On 2020-04-30 14:50:34 -0400, Robert Haas wrote:
> On Mon, Apr 20, 2020 at 4:19 PM Andres Freund <andres@anarazel.de> wrote:
> > One question I have not really seen answered well:
> >
> > Why do we want parallelism here. Or to be more precise: What do we hope
> > to accelerate by making what part of creating a base backup
> > parallel. There's several potential bottlenecks, and I think it's
> > important to know the design priorities to evaluate a potential design.
>
> I spent some time today trying to understand just one part of this,
> which is how long it will take to write the base backup out to disk
> and whether having multiple independent processes helps. I settled on
> writing and fsyncing 64GB of data, written in 8kB chunks

Why 8kb? That's smaller than what we currently do in pg_basebackup,
afaictl, and you're actually going to be bottlenecked by syscall
overhead at that point (unless you disable / don't have the whole intel
security mitigation stuff).


> , divided into 1, 2, 4, 8, or 16 equal size files, with each file
> written by a separate process, and an fsync() at the end before
> process exit. So in this test, there is no question of whether the
> master can read the data fast enough, nor is there any issue of
> network bandwidth. It's purely a test of whether it's faster to have
> one process write a big file or whether it's faster to have multiple
> processes each write a smaller file.

That's not necessarily the only question though, right? There's also the
approach one process writing out multiple files (via buffered, not async
IO)? E.g. one basebackup connecting to multiple backends, or just
shuffeling multiple files through one copy stream.

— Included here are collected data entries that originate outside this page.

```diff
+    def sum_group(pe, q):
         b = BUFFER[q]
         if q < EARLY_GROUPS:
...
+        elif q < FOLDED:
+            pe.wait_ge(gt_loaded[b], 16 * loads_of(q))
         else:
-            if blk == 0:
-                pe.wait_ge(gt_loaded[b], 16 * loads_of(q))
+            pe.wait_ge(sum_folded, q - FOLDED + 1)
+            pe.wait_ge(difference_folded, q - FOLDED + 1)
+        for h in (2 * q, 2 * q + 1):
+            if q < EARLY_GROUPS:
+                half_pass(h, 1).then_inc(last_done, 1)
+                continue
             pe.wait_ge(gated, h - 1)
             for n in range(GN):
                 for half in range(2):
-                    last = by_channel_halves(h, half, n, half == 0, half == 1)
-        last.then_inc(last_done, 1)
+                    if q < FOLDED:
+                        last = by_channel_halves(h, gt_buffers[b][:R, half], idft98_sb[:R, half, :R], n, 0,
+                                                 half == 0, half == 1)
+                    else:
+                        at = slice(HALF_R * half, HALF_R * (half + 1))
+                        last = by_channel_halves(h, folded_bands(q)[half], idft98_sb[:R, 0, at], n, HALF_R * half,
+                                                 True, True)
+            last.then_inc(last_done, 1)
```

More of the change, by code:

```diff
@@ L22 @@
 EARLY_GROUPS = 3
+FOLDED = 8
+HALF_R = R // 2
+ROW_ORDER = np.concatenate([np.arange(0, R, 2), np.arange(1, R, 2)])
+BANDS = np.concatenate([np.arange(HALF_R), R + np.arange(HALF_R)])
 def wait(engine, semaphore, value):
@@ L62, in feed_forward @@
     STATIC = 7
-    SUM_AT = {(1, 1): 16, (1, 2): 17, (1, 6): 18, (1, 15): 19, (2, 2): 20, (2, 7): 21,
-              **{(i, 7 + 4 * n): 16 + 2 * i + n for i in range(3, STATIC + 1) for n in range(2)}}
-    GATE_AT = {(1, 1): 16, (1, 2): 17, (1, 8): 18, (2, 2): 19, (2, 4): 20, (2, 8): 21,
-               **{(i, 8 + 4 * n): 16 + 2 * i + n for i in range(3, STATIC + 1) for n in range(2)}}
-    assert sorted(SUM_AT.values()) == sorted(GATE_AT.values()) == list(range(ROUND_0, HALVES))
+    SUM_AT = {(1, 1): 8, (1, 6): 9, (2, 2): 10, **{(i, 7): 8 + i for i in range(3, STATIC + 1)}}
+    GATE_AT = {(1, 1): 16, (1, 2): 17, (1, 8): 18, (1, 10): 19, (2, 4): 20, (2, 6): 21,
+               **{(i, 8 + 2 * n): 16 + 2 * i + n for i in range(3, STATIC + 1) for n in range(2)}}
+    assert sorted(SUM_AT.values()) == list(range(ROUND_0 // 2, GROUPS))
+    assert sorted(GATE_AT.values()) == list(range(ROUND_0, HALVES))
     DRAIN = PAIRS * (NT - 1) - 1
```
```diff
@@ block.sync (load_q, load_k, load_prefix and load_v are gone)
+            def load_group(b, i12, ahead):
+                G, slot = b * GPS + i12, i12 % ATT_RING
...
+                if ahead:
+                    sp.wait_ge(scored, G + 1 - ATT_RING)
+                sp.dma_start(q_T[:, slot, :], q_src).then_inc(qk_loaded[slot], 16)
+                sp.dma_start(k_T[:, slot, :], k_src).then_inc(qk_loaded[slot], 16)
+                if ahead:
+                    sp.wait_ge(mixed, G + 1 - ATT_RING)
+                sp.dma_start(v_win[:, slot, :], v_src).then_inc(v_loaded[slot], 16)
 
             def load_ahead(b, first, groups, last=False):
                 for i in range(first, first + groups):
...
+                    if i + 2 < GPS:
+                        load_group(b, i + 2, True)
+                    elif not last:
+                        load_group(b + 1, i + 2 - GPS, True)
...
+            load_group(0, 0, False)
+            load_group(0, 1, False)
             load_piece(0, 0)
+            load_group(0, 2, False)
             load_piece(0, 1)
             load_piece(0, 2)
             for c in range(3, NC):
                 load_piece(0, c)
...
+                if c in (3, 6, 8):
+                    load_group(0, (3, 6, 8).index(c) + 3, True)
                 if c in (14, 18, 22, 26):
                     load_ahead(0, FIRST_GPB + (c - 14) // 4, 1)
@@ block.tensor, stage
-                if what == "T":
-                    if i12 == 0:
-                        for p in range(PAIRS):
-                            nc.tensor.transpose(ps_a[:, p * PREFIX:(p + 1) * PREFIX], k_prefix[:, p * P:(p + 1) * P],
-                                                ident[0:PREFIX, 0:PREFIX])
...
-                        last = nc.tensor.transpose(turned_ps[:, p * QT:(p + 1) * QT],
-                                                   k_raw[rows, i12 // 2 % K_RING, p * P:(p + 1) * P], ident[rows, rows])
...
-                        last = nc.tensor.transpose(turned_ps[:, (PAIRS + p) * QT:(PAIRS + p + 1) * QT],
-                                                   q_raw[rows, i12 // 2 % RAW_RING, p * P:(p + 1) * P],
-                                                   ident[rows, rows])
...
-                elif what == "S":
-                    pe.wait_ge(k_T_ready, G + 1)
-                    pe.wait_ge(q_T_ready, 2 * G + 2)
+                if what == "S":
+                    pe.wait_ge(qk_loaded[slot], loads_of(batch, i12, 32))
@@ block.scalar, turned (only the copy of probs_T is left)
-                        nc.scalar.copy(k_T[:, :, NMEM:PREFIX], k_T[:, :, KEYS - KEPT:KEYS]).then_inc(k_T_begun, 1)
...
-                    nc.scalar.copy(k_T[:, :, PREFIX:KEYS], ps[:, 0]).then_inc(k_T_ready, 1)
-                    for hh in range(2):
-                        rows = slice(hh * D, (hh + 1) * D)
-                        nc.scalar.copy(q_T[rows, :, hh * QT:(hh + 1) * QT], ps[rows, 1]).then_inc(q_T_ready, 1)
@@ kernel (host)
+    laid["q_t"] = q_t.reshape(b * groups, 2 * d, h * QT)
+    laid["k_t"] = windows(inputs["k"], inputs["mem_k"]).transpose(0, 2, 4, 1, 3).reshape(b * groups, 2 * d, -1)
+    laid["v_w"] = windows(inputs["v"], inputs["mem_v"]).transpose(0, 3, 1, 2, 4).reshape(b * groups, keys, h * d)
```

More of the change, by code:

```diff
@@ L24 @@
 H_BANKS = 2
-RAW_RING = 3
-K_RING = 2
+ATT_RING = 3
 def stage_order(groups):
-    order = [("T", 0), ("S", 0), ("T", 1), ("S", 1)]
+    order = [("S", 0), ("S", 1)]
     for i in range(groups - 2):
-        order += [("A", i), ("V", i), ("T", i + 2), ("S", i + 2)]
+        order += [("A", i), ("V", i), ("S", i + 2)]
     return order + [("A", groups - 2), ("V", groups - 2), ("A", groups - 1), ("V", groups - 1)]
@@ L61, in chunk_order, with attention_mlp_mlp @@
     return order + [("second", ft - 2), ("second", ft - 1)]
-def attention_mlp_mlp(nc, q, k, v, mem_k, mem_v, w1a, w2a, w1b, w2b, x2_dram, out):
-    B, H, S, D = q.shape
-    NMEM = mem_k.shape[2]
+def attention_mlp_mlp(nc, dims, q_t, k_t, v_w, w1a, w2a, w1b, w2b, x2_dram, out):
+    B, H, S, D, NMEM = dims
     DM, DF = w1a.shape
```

> I tested this on EDB's cthulhu. It's an older server, but it happens
> to have 4 mount points available for testing, one with XFS + magnetic
> disks, one with ext4 + magnetic disks, one with XFS + SSD, and one
> with ext4 + SSD.

IIRC cthulhu's SSDs are not that fast, compared to NVMe storage (by
nearly an order of magnitude IIRC). So this might be disadvantaging the
parallel case more than it should. Also perhaps the ext4 disadvantage is
smaller on more modern kernel versions?

If you can provide me with the test program, I'd happily run it on some
decent, but not upper end, NVMe SSDs.


> The fastest write performance of any test was the 16-way XFS-SSD test,
> which wrote at about 2.56 gigabytes per second. The fastest
> single-file test was on ext4-magnetic, though ext4-ssd and
> xfs-magnetic were similar, around 0.66 gigabytes per second.

I think you might also be seeing some interaction with write caching on
the raid controller here. The file sizes are small enough to fit in
there to a significant degree for the single file tests.

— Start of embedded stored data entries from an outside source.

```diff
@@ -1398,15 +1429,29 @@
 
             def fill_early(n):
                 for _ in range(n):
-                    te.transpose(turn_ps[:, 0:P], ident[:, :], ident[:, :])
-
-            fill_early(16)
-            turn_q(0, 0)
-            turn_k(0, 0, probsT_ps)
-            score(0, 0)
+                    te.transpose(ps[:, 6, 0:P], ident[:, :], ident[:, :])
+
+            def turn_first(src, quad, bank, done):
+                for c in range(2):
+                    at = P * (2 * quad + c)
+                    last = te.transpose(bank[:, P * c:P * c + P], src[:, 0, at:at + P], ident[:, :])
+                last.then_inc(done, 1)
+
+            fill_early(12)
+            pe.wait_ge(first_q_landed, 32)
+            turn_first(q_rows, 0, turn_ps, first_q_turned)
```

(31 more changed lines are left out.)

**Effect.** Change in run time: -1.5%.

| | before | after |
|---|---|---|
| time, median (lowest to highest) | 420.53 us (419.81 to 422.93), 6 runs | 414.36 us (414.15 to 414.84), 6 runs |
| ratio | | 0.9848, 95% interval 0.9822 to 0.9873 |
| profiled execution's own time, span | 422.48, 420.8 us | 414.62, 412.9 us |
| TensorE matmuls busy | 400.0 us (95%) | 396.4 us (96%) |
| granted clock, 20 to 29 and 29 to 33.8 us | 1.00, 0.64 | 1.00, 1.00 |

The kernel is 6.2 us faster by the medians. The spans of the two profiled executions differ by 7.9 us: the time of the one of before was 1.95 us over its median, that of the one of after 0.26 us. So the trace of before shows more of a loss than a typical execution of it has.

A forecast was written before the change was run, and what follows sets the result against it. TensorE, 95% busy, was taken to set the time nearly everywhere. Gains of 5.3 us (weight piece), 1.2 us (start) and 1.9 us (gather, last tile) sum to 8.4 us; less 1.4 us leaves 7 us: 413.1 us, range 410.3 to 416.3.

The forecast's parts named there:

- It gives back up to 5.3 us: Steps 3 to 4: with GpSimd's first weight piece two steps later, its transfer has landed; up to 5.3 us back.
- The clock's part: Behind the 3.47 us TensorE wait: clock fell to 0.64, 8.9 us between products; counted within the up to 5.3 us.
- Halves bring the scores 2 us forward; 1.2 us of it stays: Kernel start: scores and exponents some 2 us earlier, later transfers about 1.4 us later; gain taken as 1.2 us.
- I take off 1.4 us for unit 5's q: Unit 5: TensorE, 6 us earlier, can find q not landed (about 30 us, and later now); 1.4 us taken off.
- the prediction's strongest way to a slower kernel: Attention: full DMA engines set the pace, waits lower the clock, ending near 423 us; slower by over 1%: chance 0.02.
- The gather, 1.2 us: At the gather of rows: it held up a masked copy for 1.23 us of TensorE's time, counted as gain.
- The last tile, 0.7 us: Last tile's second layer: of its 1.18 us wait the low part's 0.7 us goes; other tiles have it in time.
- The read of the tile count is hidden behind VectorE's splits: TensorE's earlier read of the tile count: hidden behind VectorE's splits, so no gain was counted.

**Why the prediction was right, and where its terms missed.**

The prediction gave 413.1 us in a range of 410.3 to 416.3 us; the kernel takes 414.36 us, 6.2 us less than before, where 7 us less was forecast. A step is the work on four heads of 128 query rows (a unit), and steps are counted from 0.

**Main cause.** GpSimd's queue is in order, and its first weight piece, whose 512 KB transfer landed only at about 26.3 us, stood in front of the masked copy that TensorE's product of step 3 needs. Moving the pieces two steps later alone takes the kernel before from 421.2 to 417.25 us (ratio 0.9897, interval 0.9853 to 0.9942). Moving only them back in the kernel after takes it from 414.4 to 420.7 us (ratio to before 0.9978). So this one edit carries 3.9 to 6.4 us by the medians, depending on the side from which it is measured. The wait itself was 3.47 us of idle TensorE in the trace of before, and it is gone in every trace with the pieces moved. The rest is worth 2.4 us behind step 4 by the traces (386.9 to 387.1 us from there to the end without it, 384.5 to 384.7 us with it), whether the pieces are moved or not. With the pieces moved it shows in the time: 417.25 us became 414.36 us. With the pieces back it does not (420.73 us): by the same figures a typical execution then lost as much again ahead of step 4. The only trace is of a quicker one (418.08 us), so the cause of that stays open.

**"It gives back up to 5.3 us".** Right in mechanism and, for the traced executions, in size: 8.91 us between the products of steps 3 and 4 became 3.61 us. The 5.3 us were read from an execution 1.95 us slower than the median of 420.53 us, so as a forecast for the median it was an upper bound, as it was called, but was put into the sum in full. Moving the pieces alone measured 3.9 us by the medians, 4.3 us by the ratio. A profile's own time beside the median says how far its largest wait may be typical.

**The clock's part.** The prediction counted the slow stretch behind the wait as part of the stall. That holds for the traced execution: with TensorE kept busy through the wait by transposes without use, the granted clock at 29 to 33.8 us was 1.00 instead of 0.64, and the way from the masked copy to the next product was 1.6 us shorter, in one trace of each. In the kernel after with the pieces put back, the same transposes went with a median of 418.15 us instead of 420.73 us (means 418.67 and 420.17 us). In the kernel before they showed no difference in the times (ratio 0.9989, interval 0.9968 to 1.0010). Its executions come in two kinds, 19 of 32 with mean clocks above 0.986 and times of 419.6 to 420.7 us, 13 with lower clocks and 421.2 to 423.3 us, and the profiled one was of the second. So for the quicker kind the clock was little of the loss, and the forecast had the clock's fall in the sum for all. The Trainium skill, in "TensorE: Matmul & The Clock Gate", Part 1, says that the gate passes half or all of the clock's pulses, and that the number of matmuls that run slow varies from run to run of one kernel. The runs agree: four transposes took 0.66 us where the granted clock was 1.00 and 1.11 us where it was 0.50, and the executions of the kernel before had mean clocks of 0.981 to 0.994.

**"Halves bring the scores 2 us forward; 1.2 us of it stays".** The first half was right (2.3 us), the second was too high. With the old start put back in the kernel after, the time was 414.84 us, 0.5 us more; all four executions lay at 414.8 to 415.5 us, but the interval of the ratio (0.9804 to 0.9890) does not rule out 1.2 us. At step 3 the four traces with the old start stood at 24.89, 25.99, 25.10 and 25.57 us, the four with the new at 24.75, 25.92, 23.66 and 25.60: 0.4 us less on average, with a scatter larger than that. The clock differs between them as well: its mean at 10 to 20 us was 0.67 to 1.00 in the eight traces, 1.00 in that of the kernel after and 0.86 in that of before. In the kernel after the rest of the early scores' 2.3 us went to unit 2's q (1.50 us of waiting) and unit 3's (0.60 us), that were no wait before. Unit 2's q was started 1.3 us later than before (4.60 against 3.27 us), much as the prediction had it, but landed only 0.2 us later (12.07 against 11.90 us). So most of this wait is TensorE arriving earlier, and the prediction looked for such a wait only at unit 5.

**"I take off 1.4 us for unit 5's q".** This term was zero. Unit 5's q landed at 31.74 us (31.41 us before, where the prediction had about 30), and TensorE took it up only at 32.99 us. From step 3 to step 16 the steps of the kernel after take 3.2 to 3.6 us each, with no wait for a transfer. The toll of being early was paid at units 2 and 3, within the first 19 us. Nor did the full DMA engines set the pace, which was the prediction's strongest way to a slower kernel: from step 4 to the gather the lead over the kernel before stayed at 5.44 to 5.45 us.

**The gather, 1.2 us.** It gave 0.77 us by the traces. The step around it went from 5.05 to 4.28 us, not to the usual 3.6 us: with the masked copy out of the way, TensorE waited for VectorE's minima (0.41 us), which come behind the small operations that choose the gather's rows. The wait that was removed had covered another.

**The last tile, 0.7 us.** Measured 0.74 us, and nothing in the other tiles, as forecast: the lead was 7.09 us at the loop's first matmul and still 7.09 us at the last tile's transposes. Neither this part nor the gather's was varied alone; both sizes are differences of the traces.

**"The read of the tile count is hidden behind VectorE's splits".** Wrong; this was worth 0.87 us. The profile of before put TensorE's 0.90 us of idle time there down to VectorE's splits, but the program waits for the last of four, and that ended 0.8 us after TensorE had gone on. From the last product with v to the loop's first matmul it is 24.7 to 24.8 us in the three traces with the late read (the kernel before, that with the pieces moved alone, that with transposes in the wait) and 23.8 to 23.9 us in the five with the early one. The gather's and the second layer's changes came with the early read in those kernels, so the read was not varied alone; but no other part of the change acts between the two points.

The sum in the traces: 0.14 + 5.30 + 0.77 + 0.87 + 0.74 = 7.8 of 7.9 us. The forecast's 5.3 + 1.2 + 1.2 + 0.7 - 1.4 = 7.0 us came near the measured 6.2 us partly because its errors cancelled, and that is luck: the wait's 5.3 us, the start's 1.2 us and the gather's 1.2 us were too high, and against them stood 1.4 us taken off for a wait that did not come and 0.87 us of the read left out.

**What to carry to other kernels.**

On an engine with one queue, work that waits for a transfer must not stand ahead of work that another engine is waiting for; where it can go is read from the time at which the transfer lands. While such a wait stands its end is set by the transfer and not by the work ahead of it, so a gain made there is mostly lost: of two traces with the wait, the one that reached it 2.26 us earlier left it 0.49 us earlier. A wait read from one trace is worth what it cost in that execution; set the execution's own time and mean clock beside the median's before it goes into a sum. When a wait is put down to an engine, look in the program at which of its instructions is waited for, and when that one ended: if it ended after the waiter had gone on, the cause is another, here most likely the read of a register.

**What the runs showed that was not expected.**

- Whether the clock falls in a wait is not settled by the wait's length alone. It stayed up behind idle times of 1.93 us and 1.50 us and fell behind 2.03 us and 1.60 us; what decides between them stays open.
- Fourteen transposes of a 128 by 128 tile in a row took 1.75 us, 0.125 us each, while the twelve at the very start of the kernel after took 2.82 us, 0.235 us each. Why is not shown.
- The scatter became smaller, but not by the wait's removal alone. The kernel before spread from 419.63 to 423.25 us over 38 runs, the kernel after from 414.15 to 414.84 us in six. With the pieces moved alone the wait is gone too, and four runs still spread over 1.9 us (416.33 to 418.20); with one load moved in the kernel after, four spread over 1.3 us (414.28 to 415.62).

> Your system must be a LOT faster, because you were seeing
> pg_basebackup running at, IIUC, ~3 gigabytes per second, and that
> would have been a second process both writing and doing other
> things.

Right. On my workstation I have a NVMe SSD that can do ~2.5 GiB/s
sustained, in my laptop one that peaks to ~3.2GiB/s but then quickly goes
to ~2GiB/s.

FWIW, I ran a "benchmark" just now just using dd, on my laptop, on
battery (so take this with a huge grain of salt). With 1 dd writing out
150GiB in 8kb blocks I get 1.8GiB/s, and with two writing 75GiB each
~840MiB/s, with three writing 50GiB each 550MiB/s.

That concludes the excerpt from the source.